Records drawn from a dataset:
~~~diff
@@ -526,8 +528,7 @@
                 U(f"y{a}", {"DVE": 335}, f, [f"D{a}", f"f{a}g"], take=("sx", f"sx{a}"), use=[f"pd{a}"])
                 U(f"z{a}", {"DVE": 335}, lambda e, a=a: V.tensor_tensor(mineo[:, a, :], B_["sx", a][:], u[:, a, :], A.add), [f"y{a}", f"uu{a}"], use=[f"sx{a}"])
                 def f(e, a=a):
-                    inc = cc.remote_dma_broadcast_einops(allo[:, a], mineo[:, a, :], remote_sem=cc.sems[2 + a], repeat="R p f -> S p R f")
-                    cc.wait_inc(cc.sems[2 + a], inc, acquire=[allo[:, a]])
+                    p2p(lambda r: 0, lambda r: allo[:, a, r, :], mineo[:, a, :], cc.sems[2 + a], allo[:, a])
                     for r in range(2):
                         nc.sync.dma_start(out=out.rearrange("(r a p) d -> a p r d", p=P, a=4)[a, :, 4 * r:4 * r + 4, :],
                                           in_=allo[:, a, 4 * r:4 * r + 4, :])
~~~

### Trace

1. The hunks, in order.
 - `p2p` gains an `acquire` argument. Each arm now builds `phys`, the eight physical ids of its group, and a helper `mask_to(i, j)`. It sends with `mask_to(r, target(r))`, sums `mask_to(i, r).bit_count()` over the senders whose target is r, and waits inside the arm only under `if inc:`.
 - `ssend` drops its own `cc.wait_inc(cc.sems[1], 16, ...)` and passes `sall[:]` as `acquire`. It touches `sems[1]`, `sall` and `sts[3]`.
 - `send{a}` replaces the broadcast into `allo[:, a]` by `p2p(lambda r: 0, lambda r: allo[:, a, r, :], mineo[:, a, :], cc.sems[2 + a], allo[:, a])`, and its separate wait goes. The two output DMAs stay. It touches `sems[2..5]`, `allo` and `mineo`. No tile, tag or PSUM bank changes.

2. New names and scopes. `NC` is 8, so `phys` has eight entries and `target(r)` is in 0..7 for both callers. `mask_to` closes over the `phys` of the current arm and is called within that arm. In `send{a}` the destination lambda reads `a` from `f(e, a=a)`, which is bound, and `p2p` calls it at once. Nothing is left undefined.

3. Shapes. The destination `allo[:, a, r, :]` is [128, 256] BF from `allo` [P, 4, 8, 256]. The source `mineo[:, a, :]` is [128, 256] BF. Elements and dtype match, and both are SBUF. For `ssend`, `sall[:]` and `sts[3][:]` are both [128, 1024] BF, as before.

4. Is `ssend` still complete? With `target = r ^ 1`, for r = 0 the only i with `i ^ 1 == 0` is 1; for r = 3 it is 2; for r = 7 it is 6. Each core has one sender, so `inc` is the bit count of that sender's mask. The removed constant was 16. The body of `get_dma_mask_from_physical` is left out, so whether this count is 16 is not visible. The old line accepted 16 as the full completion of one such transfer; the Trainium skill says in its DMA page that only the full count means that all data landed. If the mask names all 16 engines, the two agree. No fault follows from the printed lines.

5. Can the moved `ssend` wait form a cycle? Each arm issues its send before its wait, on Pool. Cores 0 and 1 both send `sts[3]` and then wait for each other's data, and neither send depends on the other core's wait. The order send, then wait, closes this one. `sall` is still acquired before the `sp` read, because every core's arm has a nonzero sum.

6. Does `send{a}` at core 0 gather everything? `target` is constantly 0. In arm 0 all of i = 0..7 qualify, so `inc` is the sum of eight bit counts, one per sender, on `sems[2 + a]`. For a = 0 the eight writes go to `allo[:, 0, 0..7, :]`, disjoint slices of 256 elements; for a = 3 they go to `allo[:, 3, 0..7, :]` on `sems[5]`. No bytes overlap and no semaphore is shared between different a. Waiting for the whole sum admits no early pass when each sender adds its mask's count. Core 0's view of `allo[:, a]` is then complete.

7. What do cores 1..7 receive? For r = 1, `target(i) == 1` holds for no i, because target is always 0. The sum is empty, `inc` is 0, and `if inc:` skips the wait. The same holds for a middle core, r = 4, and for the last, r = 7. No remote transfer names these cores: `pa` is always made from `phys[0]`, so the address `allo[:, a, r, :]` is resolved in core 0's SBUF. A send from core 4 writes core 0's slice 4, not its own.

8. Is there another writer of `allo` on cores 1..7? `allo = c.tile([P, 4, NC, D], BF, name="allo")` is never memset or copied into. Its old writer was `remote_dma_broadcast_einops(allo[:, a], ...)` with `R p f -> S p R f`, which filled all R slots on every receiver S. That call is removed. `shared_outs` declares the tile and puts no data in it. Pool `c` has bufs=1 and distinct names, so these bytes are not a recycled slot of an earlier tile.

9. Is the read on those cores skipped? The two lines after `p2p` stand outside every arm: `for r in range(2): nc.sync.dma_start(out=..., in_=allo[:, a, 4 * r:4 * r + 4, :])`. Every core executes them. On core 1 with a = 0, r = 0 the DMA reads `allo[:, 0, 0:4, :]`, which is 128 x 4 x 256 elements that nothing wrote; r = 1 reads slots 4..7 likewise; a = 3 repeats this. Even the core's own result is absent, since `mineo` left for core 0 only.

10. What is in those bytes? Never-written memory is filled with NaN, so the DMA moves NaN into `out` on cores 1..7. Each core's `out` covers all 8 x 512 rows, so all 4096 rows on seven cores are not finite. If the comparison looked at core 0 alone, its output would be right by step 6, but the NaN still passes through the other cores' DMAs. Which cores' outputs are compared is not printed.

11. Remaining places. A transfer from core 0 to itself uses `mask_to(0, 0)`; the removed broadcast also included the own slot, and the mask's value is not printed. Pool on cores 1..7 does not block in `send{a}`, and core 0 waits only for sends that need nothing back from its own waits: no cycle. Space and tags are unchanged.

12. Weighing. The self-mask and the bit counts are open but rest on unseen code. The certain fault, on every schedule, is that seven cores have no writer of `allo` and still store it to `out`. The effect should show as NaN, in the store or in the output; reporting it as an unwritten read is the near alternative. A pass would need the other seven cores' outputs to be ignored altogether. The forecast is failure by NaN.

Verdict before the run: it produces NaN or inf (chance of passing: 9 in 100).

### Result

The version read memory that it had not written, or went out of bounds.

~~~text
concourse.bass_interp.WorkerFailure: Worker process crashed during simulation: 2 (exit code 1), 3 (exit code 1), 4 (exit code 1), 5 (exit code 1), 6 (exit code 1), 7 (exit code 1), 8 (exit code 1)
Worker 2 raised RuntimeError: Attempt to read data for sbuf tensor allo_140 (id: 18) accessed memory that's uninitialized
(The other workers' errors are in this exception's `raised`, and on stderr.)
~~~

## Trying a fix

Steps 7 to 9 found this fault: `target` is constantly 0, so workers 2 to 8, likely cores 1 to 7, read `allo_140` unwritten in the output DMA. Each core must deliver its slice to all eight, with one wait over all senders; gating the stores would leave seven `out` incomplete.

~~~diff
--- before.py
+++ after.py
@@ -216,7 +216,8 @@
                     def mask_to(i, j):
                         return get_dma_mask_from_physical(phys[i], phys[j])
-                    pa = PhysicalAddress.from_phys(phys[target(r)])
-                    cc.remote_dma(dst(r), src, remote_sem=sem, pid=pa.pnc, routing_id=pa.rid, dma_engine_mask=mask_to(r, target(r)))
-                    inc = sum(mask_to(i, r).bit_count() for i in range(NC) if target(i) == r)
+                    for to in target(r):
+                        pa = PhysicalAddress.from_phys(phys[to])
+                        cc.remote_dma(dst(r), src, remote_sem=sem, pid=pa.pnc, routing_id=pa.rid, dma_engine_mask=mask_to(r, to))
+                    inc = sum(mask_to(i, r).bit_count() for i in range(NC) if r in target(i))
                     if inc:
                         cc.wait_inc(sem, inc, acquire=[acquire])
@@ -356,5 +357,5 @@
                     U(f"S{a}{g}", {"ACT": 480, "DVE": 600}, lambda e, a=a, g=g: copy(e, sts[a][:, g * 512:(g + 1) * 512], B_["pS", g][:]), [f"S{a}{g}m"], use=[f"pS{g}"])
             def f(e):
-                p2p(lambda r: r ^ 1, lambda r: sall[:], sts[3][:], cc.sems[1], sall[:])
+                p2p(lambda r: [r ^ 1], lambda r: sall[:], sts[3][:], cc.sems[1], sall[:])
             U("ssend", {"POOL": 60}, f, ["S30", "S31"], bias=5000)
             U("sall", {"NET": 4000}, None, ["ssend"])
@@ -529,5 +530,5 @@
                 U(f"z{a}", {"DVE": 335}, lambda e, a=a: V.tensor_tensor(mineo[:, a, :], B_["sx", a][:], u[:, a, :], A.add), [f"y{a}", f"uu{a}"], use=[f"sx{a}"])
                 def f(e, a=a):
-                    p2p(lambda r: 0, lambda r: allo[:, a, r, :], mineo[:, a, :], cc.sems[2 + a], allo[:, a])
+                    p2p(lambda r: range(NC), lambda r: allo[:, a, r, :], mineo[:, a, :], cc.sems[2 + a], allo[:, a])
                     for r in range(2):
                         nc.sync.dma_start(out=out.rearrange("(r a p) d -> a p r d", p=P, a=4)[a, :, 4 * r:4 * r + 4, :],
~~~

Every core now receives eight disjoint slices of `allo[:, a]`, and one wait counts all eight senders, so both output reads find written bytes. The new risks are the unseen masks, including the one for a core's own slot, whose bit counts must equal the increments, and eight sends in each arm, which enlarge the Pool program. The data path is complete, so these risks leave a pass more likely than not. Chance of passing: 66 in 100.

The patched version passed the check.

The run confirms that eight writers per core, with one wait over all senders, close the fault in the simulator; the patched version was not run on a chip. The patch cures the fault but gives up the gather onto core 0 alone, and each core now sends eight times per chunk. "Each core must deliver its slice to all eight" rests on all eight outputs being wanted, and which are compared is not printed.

- Task description -
Of the lines above, extract only those from the line with "5. Can the moved" to the line with "8. Is there", both included, exactly as written.

- Answer section -
5. Can the moved `ssend` wait form a cycle? Each arm issues its send before its wait, on Pool. Cores 0 and 1 both send `sts[3]` and then wait for each other's data, and neither send depends on the other core's wait. The order send, then wait, closes this one. `sall` is still acquired before the `sp` read, because every core's arm has a nonzero sum.

6. Does `send{a}` at core 0 gather everything? `target` is constantly 0. In arm 0 all of i = 0..7 qualify, so `inc` is the sum of eight bit counts, one per sender, on `sems[2 + a]`. For a = 0 the eight writes go to `allo[:, 0, 0..7, :]`, disjoint slices of 256 elements; for a = 3 they go to `allo[:, 3, 0..7, :]` on `sems[5]`. No bytes overlap and no semaphore is shared between different a. Waiting for the whole sum admits no early pass when each sender adds its mask's count. Core 0's view of `allo[:, a]` is then complete.

7. What do cores 1..7 receive? For r = 1, `target(i) == 1` holds for no i, because target is always 0. The sum is empty, `inc` is 0, and `if inc:` skips the wait. The same holds for a middle core, r = 4, and for the last, r = 7. No remote transfer names these cores: `pa` is always made from `phys[0]`, so the address `allo[:, a, r, :]` is resolved in core 0's SBUF. A send from core 4 writes core 0's slice 4, not its own.

8. Is there another writer of `allo` on cores 1..7? `allo = c.tile([P, 4, NC, D], BF, name="allo")` is never memset or copied into. Its old writer was `remote_dma_broadcast_einops(allo[:, a], ...)` with `R p f -> S p R f`, which filled all R slots on every receiver S. That call is removed. `shared_outs` declares the tile and puts no data in it. Pool `c` has bufs=1 and distinct names, so these bytes are not a recycled slot of an earlier tile.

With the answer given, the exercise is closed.